大燕帝眉頭舒展開來,好似心中猜忌了多年的隐憂終于放了下來。
“陛下,殿下昏迷前交代微臣,回到京都,第一時間便要卸下這将軍一職,懇請陛下成全。”
“哦?這是爲何?”大燕帝看似因爲想不明白而反問,實則卻是心中滿意。
一個不貪戀權位的兒子,總比那些個天天觊觎他位置的要好一些。
大燕帝下意識得看了一眼太子。
燕承瑜走了一會兒神,這才回過神來,嚴肅得立在一旁,不說話。
“殿下說了,他此生心願,唯有娶妻生子,富貴一生,軍旅生涯實在不适合他。”周牧一闆一眼地回道。
滿朝文武莫不在想:“六殿下怕不是瘋了,竟然連到手的兵權都不要。”
大燕帝笑了笑,沒有應允,也未曾拒絕。
反而轉頭看向太子,問道:“太子,你覺得誰适合接任西北大營?”
燕承瑜的勢力多半都在文官集團,掌握了文人的嘴,但在軍中勢力十分薄弱,這幾乎是一個千載難逢的機會,若是能把自己的人推上去,那無疑是莫大的一樁好事。
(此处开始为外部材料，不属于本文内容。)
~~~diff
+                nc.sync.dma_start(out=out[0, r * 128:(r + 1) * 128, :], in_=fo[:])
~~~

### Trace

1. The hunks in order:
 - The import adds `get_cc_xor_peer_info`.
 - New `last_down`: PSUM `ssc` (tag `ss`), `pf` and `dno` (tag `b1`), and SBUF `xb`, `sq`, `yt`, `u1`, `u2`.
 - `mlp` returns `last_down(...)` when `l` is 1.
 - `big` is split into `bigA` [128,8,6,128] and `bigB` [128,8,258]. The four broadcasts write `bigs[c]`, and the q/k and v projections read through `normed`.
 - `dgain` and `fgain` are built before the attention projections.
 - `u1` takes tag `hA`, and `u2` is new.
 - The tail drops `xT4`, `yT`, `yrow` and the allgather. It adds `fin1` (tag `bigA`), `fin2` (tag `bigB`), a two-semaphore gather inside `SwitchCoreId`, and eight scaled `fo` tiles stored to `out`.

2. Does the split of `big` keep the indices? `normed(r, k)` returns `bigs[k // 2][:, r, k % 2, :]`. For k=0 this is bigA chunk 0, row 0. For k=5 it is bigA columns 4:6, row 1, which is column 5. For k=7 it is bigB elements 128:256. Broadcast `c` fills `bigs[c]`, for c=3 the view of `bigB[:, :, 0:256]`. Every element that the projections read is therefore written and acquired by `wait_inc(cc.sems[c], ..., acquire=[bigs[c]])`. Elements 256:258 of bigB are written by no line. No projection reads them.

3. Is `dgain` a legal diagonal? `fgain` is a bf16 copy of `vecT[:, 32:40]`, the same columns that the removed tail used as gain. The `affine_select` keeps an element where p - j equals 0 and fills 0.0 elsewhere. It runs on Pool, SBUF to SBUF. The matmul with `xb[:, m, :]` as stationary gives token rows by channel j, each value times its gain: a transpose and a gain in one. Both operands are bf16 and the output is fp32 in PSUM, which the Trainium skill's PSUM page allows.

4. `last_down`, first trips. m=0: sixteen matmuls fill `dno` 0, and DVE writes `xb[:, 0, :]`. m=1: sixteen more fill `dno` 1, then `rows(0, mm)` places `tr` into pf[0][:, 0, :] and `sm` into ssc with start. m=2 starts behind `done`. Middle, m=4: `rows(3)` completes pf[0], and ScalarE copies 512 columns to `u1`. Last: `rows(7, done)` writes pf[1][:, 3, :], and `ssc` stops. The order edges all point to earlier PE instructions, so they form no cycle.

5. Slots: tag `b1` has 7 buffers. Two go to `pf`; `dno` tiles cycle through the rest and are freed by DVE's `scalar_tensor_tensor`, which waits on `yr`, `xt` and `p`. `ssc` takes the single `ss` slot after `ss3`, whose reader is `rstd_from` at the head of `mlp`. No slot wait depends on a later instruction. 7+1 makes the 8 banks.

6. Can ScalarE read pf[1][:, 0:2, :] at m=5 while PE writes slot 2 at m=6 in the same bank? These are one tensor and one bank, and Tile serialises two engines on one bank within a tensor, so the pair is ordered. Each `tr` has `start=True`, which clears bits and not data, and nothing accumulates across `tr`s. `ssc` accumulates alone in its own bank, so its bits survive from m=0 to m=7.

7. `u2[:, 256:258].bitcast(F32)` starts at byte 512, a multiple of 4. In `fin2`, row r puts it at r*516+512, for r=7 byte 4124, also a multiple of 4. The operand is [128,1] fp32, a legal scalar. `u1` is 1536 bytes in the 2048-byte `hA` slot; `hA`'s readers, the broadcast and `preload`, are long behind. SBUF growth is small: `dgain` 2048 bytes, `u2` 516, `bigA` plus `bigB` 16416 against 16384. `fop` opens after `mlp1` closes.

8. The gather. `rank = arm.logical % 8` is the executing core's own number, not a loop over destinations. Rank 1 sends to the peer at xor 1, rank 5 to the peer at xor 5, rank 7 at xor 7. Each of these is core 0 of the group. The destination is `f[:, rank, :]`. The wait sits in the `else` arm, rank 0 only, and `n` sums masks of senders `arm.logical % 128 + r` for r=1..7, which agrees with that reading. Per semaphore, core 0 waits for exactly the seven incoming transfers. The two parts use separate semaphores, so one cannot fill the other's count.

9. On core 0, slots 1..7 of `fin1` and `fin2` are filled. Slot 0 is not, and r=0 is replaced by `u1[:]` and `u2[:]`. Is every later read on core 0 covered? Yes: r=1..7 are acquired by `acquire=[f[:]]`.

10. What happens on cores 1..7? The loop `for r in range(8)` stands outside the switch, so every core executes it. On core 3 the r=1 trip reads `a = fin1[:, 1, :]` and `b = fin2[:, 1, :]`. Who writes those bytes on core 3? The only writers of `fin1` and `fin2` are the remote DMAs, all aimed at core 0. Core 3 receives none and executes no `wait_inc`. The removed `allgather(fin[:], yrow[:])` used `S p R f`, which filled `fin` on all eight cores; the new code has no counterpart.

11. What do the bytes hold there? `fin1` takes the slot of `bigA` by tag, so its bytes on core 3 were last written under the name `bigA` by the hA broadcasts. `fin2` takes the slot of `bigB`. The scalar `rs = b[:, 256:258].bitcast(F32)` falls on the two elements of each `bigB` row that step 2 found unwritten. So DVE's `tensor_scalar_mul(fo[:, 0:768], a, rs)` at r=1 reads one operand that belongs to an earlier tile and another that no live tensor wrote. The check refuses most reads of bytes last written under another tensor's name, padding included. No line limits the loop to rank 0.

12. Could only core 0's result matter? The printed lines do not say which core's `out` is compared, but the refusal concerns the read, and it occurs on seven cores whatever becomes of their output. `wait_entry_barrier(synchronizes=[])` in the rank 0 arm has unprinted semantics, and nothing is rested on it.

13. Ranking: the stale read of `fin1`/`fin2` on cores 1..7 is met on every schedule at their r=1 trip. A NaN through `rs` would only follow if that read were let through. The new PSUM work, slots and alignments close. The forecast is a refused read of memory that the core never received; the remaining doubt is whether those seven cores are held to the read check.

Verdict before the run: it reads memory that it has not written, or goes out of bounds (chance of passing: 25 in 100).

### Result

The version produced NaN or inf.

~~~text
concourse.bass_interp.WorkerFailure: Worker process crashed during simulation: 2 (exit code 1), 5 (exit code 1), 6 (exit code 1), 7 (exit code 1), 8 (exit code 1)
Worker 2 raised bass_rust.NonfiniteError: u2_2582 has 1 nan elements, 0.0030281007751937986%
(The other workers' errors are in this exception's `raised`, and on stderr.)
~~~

但是臨行前,南齋先生囑咐說,若是陛下問起這個問題,讓他務必要回答,六弟收複邊疆有功,應該繼續擔任這一職務。
他心裏覺得煩躁,他對軍權渴望已久,不忍心放棄,可是考慮到南齋的話,又猶豫起來。
“兒臣不通軍中事物,一時間竟想不到合适的人選。”他最終選了個折中的主意。
話音落下,大燕帝擰了擰眉。
燕承瑜緊張地雙手都在顫抖。
天子嘴角微微勾起一抹笑容,看向自己的兒子,沉聲道:“身爲太子,最重要的是要有禦下的能力。一句不通軍中事務便可不管軍權任免,如此草率,朕如何敢把江山交給你?”
最後一句語氣拔高,吓得燕承瑜立馬跪下來,大氣也不敢出。
文武百官跪下請願,爲太子殿下求情。
而這一舉動更讓大燕帝緊皺眉頭。
終了,兵權一事,暫時擱置了。
皇帝于崇明殿設宴,招待武将們。
一場拘謹的宴會過後,各個武将們都被安置在了驿館之中,大燕帝着戶部官員清點庫銀,拟算軍饷費用,擇日爲士兵們洗禮,賜金還鄉。
戶部尚書乃是王大儒的得意門生,所以與太子殿下一向交好,雙方之間,各有利益訴求。
軍饷費用原本早就該定下來,卻因爲這幾年來,收成不佳,又遇上水患,朝廷的庫銀也周轉不開,犒賞三軍,百萬兩銀子總是要花出去的,而這一批銀子,本來真預備着大燕帝的五十大壽,于是才僵持不下。
話說,燕承璋入了宮,仍舊住在自己原來破舊的宮殿之中,隻是,如今的太監宮女見了他,不再是輕蔑不屑的态度,而是谄媚讨好的。
夜深時分。
靜谧的皇宮大内之中,一襲黑影掠過。
不一會兒,燕承璋的窗戶前便站了一個人。
燕承璋疲憊地擡了擡眸子,蒼白幹涸的唇瓣微微向上一扯,露出一個笑容來。
見黑影向他走來,他輕聲道:“原來不僅會爬女子的窗,竟連我深宮的門窗也不放過。”